Невже ж чоловіка вдома б не знайшлося?
І чому так кепсько наші справи йшли?
Краще б вже двійнята у мене жили!..»

(Текст на украинском языке (авторский перевод):
«Алла, моя дочка, что с тобой стряслось?
Неужели мужа дома б не нашлось?
Почему так плохо шли наши дела?
Лучше бы двойняшек я к себе взяла!..»)

Аллу на чужбине «потреблял» клиент –
С виду лет за сорок – полуимпотент.
В страстном озлобленьи он её томил,
Садомазохизму женщину учил:

«Ты люби, как стерва, – говорил он ей, –
И не бойся боли – боль всего милей!
Упивайся страстью с болью пополам!»
Говоря, давал он волюшку рукам!..

От него к постели еле доползла,
Сразу же забылась, до зари спала:
Ей приснились … сосны, её отчий дом, –
Она на Полесье с матерью, … отцом?!

Есть у всех работа, и отец не пьёт,
Вокруг много солнца, родной сад цветёт!
Она – ученица, внешне хороша...
Но болит и стонет девичья душа!

Зашумел вдруг ветер, и ударил гром,
Полетели листья, и темно кругом!
А на небе тучи, словно бой ведут,
Силы мрака «верхом на восток идут»:
Тёмные и светлые бьются до конца,
И летят несметные капельки «свинца»!

Вдруг пришёл паломник… Матери дарит
Чудотворный триптих, гулко говорит:
«Возлюби сей образ праведной любви,
По законам Божьим, дочь моя, живи!»
Мать, молясь безмолвно, лик Христа несёт,
В небо грустно смотрит и её зовёт!

...И она проснулась – кто-то тормошит…
«Отошла? Клиента надо обслужить!
Постарайся, крошка, с ним послушной быть!..
Не пора ль малышек … «ремеслу» учить?!»

Встрепенулось сердце – пульс тревогу бьёт,
Закружил на нервах мыслей хоровод:
«Откажусь – дочурки будут голодны,
Сутенёру … слёзы вовсе не нужны!»

Вдруг блеснул заветный крестик на груди –
Каясь, вопрошала: «Как детей спасти?»
Будучи в отчаяньи, выход не найдя,
Обратилась к матери с плачем, как дитя:

«Мамо моя мила, що терпіть прийшлося!..
Чому мені вдома справи не знайшлося?
І чого пішла я, дурка, на «панель»?
Яким став огидним мені той бордель!»

(Текст на украинском языке (авторский перевод):
«Мама, дорогая, что со мной стряслось?
Почему мне дома дела не нашлось!
И зачем пошла я, дура, на панель?
Как же ненавистен мне этот бордель!»)

…К ней в окно заглядывала алая заря;
На щеках отсвечивали «капли янтаря»:
Крайне истомлённая болью и тоской,
Как из клетки горлинка, рвалась в край родной!

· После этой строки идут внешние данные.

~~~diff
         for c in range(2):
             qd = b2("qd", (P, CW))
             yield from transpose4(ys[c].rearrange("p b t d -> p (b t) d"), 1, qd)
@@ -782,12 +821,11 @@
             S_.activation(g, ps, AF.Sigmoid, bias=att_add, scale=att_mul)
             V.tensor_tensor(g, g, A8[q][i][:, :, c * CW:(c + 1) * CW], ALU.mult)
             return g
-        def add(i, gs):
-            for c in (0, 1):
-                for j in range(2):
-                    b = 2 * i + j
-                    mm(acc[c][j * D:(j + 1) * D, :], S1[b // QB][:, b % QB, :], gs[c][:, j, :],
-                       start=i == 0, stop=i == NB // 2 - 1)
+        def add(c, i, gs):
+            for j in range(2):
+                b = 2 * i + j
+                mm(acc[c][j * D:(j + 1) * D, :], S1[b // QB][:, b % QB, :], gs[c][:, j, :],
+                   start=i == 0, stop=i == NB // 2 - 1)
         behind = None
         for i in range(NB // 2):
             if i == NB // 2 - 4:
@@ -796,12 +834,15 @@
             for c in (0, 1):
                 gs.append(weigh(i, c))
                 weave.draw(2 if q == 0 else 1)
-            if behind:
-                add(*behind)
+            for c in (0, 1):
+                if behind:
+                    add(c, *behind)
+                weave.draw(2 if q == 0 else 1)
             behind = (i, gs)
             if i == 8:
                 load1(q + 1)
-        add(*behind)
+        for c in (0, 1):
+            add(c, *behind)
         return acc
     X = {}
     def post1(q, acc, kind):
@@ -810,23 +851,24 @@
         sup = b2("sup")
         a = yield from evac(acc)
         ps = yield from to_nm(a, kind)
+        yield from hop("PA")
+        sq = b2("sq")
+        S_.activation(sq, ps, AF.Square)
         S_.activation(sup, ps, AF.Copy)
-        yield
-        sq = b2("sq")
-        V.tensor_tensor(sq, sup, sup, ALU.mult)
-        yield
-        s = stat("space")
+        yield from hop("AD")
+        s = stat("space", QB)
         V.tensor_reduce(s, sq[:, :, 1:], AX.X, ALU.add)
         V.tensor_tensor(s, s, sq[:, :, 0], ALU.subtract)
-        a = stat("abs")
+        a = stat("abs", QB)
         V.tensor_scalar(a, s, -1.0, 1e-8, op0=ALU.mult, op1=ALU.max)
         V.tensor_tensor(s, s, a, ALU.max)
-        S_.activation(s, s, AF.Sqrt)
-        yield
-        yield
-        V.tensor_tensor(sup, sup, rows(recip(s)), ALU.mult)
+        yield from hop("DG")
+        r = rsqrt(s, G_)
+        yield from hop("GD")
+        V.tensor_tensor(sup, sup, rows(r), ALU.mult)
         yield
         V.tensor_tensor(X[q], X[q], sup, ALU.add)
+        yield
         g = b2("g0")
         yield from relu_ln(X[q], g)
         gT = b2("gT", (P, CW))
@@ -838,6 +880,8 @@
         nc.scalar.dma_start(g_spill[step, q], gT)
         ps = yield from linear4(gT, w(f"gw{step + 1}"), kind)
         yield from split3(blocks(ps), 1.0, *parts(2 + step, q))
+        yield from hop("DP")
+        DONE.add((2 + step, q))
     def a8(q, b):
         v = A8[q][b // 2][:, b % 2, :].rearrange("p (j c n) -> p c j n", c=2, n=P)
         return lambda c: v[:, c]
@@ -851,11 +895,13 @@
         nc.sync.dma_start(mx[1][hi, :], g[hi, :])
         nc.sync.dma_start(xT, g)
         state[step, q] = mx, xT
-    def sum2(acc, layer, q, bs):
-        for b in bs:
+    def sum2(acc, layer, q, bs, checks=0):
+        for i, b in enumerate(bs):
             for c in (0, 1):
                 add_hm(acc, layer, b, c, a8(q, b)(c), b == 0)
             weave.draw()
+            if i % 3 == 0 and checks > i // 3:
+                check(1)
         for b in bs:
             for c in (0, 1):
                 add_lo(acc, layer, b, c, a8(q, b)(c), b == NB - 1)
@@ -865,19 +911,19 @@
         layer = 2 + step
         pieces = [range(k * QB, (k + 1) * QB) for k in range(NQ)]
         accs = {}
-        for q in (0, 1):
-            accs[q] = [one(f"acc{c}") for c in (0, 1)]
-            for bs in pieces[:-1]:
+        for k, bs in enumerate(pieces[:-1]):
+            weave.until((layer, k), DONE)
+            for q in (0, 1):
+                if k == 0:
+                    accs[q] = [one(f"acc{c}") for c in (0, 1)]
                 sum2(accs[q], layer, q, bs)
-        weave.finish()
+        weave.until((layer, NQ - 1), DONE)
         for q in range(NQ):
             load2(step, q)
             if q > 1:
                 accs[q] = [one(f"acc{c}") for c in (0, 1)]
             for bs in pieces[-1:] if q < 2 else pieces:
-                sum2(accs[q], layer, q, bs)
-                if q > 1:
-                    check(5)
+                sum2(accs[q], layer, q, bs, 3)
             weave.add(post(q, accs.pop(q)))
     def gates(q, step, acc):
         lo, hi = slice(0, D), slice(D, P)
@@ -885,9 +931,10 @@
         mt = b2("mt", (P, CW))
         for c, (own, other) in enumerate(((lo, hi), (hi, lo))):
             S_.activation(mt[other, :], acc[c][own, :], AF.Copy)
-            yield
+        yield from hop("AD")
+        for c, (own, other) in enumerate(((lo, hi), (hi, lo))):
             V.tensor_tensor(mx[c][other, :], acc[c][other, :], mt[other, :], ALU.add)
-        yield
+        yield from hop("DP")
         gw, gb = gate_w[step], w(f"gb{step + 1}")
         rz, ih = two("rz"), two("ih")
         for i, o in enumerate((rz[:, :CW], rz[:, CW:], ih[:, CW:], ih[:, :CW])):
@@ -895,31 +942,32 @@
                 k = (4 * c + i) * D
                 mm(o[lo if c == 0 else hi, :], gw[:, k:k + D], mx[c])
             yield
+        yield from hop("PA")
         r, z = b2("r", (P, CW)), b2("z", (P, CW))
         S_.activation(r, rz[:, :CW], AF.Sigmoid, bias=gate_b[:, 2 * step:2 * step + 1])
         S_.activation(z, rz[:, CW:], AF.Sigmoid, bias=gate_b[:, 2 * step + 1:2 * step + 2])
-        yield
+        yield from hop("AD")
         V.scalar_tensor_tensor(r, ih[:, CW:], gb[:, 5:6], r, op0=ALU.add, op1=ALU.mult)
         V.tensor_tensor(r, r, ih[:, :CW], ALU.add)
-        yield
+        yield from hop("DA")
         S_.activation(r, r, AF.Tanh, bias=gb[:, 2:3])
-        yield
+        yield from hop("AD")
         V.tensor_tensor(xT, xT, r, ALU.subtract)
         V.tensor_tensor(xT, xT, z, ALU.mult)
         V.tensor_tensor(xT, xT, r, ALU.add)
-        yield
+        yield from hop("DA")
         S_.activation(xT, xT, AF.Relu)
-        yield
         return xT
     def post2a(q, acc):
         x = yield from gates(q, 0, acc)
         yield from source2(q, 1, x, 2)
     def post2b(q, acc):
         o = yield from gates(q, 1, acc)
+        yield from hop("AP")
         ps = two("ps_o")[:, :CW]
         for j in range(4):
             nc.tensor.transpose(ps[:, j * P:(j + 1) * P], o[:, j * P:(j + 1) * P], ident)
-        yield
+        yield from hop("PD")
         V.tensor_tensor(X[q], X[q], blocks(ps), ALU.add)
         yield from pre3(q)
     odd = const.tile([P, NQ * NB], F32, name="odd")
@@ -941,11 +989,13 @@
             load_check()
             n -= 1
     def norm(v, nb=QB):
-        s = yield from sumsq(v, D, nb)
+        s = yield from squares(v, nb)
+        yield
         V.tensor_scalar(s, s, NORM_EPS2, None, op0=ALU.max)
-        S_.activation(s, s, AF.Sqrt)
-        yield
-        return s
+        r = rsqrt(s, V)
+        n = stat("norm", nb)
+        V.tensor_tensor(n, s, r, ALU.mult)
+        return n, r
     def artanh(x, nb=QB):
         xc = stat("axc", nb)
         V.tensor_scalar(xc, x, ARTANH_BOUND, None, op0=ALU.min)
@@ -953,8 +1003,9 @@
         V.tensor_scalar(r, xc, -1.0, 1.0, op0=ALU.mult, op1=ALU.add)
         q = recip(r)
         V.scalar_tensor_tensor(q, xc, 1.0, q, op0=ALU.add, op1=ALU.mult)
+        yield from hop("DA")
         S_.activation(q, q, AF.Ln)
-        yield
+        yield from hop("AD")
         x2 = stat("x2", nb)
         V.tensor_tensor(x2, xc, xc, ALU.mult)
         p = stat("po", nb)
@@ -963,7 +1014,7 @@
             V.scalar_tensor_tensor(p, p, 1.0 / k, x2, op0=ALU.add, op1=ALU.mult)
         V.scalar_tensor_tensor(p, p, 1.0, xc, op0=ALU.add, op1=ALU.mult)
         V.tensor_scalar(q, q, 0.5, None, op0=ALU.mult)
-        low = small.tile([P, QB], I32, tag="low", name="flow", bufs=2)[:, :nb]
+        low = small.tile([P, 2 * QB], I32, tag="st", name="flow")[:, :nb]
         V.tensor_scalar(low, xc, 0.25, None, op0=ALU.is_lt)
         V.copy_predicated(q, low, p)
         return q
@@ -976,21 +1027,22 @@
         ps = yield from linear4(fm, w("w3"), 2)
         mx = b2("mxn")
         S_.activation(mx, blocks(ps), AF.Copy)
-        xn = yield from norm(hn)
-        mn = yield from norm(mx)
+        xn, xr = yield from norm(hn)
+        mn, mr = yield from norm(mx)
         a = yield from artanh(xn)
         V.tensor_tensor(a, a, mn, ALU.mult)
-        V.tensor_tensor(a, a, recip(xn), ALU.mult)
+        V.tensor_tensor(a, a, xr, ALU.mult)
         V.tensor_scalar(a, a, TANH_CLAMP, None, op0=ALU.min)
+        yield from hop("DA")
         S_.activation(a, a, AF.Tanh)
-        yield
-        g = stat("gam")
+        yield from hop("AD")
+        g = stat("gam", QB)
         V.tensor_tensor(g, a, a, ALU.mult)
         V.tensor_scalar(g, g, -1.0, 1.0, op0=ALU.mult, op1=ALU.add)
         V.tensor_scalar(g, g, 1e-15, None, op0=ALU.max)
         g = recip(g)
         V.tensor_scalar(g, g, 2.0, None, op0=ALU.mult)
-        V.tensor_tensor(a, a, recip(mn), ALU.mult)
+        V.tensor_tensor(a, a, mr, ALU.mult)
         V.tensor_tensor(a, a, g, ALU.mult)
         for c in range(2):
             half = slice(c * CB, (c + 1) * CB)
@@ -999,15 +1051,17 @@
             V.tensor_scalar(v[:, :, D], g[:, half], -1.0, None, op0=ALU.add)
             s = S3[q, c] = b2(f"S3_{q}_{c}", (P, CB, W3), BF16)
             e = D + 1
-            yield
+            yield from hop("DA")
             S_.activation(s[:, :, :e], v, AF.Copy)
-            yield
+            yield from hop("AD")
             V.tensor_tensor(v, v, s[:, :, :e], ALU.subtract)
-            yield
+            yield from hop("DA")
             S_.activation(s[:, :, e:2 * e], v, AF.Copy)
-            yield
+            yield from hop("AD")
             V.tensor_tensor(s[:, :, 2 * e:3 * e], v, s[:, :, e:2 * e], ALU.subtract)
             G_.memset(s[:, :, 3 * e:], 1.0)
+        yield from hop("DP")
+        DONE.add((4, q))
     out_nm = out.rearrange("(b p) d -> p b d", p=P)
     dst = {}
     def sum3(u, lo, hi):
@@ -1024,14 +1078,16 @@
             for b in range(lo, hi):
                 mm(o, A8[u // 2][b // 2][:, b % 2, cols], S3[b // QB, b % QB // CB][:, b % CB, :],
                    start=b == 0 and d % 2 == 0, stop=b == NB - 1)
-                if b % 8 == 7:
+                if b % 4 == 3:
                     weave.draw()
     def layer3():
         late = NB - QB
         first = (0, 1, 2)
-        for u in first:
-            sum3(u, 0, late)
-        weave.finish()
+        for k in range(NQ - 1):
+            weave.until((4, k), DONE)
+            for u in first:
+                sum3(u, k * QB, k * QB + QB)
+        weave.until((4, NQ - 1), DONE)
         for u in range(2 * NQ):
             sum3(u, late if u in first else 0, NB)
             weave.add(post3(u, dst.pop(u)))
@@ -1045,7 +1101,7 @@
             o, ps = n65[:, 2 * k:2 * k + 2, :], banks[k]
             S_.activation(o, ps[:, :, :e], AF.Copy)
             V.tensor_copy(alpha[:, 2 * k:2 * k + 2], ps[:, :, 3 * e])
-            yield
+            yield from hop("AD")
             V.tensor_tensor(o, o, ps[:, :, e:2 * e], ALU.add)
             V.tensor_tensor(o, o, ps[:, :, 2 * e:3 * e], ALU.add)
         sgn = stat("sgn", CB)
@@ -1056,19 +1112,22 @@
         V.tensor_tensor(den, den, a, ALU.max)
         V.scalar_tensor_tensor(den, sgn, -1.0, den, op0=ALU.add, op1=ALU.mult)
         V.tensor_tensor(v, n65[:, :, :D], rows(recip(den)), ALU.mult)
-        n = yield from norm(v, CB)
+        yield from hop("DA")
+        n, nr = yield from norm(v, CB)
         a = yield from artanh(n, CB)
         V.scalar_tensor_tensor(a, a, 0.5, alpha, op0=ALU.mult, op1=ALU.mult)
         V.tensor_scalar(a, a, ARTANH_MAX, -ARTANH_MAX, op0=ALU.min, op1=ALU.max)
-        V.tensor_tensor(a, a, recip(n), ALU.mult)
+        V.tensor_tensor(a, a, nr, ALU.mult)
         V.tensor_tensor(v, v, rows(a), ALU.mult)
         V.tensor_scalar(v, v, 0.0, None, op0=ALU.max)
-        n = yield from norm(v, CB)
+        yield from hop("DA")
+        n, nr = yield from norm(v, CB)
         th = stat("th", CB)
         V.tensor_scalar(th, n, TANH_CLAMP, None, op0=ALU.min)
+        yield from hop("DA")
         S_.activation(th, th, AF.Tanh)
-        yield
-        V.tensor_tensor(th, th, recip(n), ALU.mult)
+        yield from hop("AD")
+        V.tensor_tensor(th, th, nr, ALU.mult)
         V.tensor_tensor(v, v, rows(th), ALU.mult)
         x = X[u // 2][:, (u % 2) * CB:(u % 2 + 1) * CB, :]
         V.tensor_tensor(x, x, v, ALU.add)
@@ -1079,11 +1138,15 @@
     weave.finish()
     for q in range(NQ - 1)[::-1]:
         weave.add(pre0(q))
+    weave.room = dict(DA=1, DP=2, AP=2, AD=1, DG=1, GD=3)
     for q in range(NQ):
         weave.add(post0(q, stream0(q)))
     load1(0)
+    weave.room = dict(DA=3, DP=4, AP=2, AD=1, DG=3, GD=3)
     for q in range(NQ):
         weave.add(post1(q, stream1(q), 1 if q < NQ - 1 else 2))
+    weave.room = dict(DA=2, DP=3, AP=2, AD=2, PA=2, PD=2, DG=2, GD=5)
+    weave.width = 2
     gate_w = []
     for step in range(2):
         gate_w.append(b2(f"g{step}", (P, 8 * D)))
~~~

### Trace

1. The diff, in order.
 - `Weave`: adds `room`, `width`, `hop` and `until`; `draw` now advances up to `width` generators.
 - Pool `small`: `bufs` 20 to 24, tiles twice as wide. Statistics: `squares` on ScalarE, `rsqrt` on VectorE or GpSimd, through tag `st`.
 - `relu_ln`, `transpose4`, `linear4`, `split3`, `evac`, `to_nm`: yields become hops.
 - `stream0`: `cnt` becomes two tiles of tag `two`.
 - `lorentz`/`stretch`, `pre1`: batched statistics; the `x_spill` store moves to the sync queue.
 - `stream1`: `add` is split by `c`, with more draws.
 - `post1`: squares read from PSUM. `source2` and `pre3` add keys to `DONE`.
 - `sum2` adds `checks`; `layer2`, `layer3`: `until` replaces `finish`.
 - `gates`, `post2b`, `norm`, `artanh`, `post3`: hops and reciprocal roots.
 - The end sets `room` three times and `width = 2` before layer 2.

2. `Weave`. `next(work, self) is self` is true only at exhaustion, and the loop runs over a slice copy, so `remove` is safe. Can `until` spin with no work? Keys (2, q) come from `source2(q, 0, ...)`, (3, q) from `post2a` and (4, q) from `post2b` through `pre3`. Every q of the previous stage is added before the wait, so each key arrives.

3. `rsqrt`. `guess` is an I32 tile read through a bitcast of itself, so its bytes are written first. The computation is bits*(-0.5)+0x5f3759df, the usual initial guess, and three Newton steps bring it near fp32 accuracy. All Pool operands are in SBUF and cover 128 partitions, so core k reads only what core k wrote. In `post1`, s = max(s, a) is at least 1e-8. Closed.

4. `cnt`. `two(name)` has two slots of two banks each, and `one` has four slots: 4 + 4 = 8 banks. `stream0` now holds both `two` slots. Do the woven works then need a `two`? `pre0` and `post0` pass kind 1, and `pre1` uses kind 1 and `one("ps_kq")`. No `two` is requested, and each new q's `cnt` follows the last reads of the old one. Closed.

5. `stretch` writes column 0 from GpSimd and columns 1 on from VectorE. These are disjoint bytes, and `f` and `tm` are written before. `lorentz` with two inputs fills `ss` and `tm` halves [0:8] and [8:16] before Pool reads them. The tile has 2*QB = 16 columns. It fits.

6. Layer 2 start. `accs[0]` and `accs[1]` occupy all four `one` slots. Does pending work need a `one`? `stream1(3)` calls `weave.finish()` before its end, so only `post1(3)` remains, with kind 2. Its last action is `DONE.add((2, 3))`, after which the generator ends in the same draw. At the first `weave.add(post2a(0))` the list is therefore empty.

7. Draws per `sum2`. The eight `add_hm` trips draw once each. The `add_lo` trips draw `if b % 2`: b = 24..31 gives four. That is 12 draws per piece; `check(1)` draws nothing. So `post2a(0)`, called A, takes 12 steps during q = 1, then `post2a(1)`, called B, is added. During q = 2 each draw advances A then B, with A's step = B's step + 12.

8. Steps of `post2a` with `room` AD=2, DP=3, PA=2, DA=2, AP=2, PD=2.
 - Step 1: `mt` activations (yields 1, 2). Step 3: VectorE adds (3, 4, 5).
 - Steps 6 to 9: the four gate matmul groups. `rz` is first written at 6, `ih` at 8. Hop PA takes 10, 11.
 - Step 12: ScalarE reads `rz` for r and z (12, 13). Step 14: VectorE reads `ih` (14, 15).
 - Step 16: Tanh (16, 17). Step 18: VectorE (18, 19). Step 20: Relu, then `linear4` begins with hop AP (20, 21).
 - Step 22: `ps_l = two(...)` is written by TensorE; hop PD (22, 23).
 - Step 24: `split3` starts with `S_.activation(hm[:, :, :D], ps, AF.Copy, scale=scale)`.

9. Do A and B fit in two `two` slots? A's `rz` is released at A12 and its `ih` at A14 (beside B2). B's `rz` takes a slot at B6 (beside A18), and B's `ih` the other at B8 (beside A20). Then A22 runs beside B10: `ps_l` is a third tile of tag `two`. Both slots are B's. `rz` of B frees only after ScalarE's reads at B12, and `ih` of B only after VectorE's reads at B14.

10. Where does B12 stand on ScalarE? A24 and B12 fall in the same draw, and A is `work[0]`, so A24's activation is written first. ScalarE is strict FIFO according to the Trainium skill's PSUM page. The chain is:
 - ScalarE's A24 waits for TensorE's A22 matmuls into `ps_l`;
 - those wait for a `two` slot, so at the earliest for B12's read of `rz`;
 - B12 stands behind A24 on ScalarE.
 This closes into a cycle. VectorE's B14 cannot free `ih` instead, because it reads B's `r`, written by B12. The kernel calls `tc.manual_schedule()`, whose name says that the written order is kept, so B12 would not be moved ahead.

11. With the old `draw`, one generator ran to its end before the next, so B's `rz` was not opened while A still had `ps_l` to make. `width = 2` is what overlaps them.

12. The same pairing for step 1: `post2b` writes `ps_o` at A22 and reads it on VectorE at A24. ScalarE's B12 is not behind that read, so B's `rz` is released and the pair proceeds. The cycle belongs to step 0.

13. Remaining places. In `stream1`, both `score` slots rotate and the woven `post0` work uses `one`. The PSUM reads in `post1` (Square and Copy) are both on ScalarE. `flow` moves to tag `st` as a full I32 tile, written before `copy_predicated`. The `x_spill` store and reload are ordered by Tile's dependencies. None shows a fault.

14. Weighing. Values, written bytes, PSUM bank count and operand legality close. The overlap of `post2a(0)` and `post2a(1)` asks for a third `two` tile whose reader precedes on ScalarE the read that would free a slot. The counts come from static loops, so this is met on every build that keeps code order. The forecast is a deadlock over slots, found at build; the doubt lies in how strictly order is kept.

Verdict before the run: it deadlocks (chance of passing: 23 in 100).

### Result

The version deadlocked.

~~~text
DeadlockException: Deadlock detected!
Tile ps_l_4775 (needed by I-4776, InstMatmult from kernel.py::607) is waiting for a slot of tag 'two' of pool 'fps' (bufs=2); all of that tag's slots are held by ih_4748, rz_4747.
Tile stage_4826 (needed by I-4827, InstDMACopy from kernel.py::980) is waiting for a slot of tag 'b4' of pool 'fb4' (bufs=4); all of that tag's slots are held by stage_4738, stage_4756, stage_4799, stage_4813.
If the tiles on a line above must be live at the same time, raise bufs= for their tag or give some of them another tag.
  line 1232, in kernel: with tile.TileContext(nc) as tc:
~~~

А на небе раннем побеждает свет –
Из-за холмов мрака засиял рассвет!
В ореоле ярком по небу идёт –
Жаждущих прозренья за собой влечёт!..

На родную землю ходят поезда,
Разрывая сердце, в путь зовут суда!
Дорога Отчизна! Лишь одна беда –
Дома Аллу встретит … страшная нужда!

Почему богатый украинский край
Сущий ад для честных, для лукавых – рай?!